Downregulation of interleukin-12p35 and upregulation of interleukin-12p40 mRNA expression in heart allografts by blood transfusion from granulocyte colony-stimulating factor-treated donors

Pretransplant treatment of recipients with recombinant human granulocyte colony-stimulating factor (rhG-CSF, 250 μg/kg/day s.c. for 5 days) facilitates heart allograft acceptance in tacrolimus-treated rat recipients. We examined effectiveness of transfusion of in vivo rhG-CSF-treated blood since rhG-CSF induces immunoregulatory cells in human blood. DA heart grafts were transplanted into tacrolimus (2 mg/kg i.m. on day 0)-treated Lewis recipients. Although graft survival prolongation by blood transfusion on day 0 from rhG-CSF-treated syngeneic Lewis was comparable to that in directly rhG-CSF-pretreated recipients ( p=0.22), transfusion of rhG-CSF-treated allogeneic DA blood was much more effective ( p=0.0016).
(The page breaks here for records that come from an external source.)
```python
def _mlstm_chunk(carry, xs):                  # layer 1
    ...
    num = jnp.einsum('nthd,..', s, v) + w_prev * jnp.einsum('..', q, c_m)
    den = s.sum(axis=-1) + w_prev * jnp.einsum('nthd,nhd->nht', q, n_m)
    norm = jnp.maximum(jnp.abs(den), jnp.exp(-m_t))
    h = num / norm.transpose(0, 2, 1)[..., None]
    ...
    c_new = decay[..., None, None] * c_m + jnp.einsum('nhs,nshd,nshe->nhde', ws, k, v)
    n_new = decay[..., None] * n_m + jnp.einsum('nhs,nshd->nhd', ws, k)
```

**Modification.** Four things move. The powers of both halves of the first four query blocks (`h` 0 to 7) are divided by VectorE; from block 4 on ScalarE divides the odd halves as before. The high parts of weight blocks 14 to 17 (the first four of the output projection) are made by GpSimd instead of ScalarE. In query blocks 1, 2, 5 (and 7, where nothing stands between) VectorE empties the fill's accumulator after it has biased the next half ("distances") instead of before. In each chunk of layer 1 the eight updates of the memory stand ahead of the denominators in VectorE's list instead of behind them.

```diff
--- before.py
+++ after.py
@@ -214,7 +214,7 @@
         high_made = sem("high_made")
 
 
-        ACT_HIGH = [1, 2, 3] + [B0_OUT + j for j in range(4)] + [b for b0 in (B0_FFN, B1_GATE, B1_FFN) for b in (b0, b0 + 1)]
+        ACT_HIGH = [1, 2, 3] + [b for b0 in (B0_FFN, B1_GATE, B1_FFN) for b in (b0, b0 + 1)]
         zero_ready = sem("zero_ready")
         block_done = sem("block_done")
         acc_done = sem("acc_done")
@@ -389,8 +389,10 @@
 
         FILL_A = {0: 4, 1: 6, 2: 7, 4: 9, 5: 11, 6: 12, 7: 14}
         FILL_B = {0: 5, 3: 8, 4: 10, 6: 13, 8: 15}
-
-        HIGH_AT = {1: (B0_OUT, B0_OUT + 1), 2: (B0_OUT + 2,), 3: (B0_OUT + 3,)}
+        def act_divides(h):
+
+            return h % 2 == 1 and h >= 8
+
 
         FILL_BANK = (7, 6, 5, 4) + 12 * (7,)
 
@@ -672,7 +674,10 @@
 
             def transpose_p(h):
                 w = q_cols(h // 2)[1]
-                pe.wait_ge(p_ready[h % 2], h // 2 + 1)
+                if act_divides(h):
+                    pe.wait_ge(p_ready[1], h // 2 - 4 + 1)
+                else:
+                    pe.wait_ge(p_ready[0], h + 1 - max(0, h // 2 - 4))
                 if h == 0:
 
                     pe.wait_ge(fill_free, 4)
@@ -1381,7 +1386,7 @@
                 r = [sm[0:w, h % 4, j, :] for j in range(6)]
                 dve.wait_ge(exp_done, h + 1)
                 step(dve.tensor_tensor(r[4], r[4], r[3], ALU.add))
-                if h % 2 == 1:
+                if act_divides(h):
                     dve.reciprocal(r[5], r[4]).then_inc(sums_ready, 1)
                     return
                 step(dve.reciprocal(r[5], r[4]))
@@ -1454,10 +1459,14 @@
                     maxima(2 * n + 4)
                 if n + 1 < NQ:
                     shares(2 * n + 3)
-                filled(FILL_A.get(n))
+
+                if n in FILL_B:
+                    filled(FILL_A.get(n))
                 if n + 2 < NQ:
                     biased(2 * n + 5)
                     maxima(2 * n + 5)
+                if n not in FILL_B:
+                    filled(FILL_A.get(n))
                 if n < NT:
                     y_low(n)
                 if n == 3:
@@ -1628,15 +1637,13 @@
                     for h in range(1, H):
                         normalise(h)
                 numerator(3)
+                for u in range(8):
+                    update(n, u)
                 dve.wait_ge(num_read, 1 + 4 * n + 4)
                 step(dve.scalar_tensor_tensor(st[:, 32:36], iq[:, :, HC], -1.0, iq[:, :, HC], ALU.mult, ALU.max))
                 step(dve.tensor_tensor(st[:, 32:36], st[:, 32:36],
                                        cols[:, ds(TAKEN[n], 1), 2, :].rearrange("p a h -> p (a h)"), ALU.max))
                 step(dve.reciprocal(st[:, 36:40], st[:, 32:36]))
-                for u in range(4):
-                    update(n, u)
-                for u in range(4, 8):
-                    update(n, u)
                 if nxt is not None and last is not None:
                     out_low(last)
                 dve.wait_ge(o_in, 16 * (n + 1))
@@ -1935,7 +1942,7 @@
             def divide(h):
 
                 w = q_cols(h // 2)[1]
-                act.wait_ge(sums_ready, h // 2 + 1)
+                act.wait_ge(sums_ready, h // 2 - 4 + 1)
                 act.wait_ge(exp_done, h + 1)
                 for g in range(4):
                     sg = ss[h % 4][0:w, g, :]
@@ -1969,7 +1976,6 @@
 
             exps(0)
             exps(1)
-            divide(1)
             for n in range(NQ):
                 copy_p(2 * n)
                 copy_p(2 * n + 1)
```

Intragraft cytokine mRNA levels were measured by reverse transcription and real-time polymerase chain reaction at 24 h after transplantation. IL-12p35 expression was downregulated by both treatments. Notably, IL-12p40 was upregulated by rhG-CSF-treated DA blood transfusion but downregulated by transfusion of rhG-CSF-treated isogeneic blood. Differential expression of IL-12 subunits was associated with facilitation of graft acceptance by rhG-CSF-treated donor blood transfusion.